A media mañana del día 11 unos aviones de la fuerza aérea chilena bombardeaban el Palacio de la Moneda; mientras tanto, en el resto del territorio chileno, los uniformados iniciaban una cacería de seres humanos que se prolongó durante más de tres lustros y que marcó, para los latinoamericanos, el comienzo del terror omnímodo. Con la canallada del 11 de septiembre la desaparición, la tortura y la persecución política encarnizada dejaron de ser referentes lejanos e infierno de minorías y se volvieron parte de nuestra vida cotidiana.

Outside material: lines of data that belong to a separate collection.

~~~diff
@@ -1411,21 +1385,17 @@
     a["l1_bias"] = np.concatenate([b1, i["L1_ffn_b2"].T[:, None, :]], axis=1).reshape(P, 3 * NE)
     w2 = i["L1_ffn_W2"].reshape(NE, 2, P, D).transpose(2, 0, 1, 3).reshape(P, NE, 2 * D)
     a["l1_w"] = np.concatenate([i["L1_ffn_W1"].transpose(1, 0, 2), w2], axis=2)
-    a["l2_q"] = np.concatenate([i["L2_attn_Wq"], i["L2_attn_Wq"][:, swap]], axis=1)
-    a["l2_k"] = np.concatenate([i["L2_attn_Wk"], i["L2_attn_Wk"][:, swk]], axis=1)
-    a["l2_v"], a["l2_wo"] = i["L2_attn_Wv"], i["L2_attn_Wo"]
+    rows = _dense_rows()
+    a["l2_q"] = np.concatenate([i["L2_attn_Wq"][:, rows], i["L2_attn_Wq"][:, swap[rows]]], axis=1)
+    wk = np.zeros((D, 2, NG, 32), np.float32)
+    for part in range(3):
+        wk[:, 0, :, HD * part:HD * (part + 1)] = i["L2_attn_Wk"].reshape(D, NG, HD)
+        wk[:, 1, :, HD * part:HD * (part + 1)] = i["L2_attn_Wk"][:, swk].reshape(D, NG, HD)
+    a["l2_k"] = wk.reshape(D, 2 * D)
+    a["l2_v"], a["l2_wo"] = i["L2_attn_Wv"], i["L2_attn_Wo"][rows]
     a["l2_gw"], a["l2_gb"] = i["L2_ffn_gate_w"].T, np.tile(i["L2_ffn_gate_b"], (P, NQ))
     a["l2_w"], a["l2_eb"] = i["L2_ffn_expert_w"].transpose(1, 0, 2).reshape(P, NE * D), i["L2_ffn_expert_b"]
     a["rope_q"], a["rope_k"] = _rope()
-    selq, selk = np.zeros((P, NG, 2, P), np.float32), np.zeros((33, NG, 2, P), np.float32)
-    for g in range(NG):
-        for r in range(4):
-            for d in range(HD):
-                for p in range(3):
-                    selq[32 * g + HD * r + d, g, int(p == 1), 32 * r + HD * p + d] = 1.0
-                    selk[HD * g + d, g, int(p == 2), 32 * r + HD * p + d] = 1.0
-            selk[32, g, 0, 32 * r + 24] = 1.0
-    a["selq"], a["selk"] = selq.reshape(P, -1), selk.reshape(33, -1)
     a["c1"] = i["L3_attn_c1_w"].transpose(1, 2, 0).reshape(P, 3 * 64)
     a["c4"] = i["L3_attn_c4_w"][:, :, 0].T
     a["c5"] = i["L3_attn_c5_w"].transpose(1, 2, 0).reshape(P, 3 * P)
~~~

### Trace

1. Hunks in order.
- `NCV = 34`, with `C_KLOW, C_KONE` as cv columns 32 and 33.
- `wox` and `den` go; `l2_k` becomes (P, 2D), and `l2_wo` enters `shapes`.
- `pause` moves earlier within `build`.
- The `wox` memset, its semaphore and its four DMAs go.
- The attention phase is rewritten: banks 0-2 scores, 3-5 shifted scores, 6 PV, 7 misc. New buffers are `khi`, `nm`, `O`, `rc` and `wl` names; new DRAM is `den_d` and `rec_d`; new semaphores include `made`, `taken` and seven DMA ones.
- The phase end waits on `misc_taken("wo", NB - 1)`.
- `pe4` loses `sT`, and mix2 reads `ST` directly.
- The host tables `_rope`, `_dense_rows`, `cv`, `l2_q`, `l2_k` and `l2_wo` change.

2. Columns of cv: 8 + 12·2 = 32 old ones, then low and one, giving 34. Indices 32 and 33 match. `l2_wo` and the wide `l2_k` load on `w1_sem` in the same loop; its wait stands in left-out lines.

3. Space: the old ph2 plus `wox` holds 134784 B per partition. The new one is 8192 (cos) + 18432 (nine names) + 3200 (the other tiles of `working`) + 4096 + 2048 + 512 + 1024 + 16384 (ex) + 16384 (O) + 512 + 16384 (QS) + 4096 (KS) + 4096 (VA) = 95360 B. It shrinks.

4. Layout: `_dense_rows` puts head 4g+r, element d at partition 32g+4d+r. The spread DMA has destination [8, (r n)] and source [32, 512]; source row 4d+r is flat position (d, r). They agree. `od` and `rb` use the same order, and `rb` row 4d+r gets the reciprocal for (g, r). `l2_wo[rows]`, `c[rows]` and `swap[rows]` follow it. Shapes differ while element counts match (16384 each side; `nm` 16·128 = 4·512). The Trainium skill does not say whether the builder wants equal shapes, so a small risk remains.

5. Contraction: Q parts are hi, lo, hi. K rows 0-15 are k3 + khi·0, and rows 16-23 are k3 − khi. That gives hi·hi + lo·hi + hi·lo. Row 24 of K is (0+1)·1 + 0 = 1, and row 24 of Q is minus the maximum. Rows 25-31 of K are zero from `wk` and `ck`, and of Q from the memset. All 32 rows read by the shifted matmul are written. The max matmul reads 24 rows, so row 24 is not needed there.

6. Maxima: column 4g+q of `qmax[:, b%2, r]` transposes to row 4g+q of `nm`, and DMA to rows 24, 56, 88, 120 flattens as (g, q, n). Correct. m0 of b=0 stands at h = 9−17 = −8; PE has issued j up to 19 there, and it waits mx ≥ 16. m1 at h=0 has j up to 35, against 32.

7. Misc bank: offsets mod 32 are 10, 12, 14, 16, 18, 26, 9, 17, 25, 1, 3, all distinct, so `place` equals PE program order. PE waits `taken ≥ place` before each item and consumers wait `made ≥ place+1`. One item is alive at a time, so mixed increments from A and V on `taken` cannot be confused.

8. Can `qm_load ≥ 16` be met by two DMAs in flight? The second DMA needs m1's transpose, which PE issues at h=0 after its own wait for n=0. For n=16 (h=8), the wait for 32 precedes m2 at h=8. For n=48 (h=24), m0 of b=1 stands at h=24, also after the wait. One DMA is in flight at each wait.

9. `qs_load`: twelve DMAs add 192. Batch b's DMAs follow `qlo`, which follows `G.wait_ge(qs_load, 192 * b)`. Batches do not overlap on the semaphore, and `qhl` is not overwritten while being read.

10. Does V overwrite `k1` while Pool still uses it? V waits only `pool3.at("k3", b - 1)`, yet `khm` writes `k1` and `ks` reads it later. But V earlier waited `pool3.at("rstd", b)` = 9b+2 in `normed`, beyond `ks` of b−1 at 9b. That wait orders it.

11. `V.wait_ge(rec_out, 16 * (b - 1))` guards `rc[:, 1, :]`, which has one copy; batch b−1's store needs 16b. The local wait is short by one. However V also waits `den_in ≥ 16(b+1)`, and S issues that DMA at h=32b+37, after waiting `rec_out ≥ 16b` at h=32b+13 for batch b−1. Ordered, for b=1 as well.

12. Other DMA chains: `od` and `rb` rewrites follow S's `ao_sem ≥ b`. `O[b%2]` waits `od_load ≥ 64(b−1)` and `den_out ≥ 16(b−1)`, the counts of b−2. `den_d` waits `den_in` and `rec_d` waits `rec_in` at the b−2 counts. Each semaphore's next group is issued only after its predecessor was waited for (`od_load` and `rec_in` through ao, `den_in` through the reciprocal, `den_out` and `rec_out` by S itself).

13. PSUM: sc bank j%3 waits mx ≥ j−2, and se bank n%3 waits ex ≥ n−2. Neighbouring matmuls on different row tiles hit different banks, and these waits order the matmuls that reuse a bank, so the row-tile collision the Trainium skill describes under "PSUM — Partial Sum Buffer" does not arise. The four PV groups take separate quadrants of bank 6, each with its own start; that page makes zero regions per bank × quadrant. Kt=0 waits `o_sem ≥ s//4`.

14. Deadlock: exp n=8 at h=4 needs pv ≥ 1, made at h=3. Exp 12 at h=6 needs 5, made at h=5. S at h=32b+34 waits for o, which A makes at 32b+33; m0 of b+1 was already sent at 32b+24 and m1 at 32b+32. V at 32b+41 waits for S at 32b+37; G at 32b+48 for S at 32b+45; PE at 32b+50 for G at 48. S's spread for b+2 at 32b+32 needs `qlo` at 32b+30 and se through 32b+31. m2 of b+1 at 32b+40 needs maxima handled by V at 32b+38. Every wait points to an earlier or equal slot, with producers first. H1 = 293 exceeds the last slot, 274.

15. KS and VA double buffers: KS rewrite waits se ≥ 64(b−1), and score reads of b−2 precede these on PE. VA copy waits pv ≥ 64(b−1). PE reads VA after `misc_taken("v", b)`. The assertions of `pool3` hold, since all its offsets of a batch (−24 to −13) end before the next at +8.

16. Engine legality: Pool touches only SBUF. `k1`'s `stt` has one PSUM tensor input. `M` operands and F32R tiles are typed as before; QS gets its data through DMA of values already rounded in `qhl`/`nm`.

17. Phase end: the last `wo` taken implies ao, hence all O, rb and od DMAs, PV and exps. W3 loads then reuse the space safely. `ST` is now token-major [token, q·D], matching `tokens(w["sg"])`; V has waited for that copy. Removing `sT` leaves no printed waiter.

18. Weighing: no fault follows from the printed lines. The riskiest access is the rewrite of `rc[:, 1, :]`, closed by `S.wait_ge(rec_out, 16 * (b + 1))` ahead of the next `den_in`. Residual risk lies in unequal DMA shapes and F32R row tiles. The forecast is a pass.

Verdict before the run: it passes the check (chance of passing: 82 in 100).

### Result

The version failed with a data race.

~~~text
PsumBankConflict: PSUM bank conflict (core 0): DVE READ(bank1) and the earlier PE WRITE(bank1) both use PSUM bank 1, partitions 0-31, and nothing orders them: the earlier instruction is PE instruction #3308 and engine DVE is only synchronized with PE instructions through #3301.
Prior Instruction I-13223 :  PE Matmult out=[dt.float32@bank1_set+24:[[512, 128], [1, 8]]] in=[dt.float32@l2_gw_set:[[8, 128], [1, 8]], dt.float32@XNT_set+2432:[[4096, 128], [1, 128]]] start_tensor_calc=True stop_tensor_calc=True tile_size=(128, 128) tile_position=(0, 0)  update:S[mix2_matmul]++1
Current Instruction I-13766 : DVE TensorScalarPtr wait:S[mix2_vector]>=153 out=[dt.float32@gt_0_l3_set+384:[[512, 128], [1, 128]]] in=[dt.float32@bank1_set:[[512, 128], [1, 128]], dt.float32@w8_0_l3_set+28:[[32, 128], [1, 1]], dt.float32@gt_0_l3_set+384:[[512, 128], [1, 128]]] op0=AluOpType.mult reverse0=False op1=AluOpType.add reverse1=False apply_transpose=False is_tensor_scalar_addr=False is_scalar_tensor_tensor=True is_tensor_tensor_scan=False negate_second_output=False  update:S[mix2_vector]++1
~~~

Con o sin dictaduras formales de por medio, con o sin la interrupción formal de la democracia, el abogar por el sufragio ciudadano, el leer una polémica antiquísima entre dos socialdemócratas rusos, el participar en un sindicato, el tener un tío segundo involucrado en una lucha agraria, el ubicarse a 200 metros de una revuelta estudiantil, el escribir, pintar, bailar, vestirse diferente, tener el pelo largo, se convirtieron en delitos de lesa patria. Por realizar esas actividades o hallarse en esas situaciones uno podía terminar en la incertidumbre y la penuria del exilio. O peor: en los sótanos de un edificio gubernamental cualquiera, con la cabeza metida en un bote de excrementos y los genitales conectados a la corriente eléctrica. O peor: con las manos atadas a la espalda y la masa encefálica reventada por un balazo a quemarropa. O peor: convertido en un nombre y una fotografía en una lista enorme de desaparecidos. Esas eran las reglas del juego en casi todos los países de América Latina.

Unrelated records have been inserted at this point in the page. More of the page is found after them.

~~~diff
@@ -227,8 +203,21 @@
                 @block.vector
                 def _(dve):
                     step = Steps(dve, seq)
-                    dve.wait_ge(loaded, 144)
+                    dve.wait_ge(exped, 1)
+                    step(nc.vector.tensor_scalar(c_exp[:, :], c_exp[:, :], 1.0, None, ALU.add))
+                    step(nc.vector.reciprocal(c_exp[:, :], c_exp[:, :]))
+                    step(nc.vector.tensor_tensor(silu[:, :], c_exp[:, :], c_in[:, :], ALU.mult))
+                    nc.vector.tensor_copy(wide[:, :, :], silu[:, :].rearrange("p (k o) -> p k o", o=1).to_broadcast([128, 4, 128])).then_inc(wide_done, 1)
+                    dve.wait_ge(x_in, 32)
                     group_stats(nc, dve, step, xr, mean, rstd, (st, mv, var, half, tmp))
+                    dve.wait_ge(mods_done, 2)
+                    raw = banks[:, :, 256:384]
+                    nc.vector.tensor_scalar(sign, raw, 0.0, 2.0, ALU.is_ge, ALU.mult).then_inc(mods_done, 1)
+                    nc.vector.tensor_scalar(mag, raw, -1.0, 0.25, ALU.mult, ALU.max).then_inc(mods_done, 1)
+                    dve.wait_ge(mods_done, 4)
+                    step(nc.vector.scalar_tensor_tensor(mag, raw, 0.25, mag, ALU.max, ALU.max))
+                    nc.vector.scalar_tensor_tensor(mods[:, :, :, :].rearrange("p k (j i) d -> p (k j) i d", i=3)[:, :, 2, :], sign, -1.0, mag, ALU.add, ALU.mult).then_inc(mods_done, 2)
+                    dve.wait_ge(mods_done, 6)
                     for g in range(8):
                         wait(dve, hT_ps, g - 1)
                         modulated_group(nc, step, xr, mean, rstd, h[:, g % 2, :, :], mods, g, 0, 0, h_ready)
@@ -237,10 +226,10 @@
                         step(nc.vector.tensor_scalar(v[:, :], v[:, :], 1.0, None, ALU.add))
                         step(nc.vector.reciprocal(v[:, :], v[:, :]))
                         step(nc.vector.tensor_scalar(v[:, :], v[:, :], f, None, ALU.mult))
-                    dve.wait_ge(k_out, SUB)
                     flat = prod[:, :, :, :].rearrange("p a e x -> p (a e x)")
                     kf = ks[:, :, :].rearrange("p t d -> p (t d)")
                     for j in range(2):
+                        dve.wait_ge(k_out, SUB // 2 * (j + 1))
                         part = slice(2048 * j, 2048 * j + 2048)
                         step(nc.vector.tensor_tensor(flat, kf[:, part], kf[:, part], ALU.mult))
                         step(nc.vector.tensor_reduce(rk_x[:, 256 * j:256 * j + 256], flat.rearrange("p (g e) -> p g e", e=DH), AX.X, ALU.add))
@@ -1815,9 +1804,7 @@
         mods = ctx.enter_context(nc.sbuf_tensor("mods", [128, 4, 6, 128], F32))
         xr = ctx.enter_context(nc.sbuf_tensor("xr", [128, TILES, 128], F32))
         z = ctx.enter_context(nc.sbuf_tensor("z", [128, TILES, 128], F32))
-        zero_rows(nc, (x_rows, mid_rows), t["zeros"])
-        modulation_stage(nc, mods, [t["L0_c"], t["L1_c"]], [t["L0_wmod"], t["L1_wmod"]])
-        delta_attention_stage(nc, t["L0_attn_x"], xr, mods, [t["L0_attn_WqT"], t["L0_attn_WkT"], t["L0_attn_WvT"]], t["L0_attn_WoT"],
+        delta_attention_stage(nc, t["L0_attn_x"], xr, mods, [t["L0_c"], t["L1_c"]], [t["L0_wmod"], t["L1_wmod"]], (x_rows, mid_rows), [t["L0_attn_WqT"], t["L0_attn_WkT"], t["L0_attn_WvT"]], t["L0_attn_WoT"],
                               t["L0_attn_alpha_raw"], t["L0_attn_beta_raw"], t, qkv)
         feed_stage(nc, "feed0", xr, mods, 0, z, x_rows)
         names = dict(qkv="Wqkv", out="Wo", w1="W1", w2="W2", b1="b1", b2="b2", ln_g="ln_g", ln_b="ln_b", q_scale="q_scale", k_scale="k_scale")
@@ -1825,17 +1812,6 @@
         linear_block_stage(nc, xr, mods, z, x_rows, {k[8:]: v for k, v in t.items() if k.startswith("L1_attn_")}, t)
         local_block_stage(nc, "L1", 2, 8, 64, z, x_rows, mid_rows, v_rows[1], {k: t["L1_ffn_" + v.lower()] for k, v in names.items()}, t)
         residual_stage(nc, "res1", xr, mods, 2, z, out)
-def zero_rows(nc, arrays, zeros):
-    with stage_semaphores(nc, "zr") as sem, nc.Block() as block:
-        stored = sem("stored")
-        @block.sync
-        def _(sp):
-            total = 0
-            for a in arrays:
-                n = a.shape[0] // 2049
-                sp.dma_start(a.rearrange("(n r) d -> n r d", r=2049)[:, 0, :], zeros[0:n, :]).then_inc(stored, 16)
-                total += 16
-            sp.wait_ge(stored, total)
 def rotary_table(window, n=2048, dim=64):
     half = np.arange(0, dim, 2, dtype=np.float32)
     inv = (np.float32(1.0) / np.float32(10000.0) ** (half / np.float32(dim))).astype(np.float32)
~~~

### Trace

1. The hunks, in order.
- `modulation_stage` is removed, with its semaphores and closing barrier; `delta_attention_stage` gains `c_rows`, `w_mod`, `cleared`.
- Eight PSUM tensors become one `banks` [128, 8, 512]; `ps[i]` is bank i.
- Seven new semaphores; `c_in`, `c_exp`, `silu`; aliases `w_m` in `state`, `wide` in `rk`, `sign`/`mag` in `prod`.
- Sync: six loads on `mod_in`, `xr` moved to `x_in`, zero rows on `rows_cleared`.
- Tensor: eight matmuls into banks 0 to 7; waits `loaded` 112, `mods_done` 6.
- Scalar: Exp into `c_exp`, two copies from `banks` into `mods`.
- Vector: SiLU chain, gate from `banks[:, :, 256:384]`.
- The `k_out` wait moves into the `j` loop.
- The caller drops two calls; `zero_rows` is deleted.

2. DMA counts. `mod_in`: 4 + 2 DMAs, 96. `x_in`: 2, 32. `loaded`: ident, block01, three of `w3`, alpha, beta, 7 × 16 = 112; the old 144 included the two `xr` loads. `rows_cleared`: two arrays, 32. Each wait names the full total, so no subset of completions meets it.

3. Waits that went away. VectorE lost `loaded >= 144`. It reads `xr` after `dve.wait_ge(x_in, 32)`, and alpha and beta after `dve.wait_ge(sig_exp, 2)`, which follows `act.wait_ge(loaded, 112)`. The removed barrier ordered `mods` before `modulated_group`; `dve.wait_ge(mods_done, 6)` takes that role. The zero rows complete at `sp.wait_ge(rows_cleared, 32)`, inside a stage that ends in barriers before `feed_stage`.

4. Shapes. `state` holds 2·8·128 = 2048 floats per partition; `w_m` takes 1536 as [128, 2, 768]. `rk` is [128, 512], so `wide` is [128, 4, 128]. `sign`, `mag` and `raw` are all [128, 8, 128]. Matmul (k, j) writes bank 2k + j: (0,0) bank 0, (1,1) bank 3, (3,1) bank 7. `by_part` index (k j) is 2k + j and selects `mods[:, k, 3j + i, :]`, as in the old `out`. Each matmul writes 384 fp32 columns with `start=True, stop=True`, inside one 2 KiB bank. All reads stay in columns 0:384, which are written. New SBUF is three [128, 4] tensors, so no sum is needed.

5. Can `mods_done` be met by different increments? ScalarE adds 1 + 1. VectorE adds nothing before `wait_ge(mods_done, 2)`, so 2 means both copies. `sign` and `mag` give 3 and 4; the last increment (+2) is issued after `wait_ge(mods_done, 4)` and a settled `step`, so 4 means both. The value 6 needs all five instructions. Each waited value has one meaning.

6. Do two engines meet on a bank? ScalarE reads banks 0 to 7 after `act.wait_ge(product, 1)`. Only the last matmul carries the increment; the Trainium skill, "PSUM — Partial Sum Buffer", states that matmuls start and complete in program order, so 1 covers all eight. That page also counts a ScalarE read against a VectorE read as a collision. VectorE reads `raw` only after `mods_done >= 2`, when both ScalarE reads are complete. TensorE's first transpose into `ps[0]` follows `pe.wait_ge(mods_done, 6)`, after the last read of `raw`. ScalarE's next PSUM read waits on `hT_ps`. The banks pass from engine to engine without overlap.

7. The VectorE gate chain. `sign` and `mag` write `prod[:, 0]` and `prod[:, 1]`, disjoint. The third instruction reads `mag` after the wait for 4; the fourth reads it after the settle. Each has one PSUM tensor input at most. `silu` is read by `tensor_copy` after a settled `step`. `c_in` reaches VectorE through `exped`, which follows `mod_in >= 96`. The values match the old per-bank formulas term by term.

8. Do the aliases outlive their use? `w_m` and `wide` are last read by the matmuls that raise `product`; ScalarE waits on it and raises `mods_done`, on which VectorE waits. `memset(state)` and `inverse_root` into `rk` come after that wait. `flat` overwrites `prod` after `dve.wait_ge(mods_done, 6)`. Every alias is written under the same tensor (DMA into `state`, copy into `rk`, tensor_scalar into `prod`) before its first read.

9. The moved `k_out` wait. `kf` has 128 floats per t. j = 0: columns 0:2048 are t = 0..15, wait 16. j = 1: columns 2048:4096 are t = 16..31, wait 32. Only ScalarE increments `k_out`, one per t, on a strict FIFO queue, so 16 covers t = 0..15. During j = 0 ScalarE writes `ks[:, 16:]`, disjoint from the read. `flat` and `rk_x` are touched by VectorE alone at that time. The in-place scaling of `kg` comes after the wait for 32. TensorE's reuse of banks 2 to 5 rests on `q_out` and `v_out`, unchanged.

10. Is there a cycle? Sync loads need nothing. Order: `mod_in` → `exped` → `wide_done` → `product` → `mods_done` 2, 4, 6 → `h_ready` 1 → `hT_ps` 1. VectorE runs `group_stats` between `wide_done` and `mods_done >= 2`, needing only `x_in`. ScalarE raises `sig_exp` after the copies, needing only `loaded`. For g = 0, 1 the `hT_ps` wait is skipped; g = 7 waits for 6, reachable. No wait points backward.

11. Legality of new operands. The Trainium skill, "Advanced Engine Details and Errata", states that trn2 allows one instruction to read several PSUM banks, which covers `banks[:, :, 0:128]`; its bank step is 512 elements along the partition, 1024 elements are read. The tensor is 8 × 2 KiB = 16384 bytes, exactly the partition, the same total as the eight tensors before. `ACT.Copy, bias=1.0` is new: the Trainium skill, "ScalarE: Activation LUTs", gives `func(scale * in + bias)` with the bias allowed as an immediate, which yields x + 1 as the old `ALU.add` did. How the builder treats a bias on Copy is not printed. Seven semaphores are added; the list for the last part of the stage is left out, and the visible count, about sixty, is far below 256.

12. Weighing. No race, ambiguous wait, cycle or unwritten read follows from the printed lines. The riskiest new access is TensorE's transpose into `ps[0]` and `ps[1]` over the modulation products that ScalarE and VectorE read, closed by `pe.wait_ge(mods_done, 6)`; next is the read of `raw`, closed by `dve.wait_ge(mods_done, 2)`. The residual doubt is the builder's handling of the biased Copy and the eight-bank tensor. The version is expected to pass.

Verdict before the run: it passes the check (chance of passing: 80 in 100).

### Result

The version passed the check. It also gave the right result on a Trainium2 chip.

Entre los terroristas que se conjuraron para imponernos el miedo como forma de vida hubo civiles y militares, y muchos de ellos tenían -y aún los conservan- nombres y apellidos: Richard Nixon, Henry Kissinger, Augusto Pinochet, Jorge Videla, Hugo Bánzer, Luis Echeverría, Estela Martínez de Perón, Juan María Bordaberry, Efraín Ríos Montt, Anastasio Somoza, Joaquín Balaguer...
Entre campesinos, obreros, estudiantes, maestros, profesionistas, amas de casa, artistas, abuelas con sus nietos y sobrinas con sus tíos hubo cientos de miles de muertos. Hoy, hemos empezado a vencer el miedo.
En la mañana del 11 de septiembre de 2001, dos aviones se estrellaron contra las torres gemelas de Nueva York y un tercero cayó en la sede del Pentágono. Entre programadores, secretarias, agentes de Bolsa, meseros, mensajeros, agentes de seguros y otros hubo más de 3 mil muertos. El trágico suceso marcó, además, el comienzo de una cacería de seres humanos sin nombres ni apellidos (a menos que uno posea una estructura síquica de cómic de Batman, como la que ostenta George W. Bush, y sea capaz de tragarse el cuento de Al Qaeda y Osama Bin Laden), una cacería que aún perdura y que ha costado miles de muertos en el remoto suelo de Afganistán: niños, adultos y ancianos incinerados vivos, soldados analfabetos asfixiados en contenedores, pastores aplastados por bombas, jóvenes fanáticos torturados. Hasta entonces, Afganistán vivía en el terror de los talibanes; desde entonces vive en el terror de los bombardeos y no tiene para cuándo superar la destrucción, la muerte y el miedo. Los estadounidenses, tampoco. Ahora se cumple un año de la tragedia y en la sociedad estadounidense ha quedado sembrada la posibilidad de nuevos actos de terror larvados por el odio, y todos en el planeta participamos de ese miedo.
Fuera de esas paradojas, el 11 de septiembre de 1973 en Chile y el 11 de septiembre de 2001 en Estados Unidos no tienen en común nada de nada.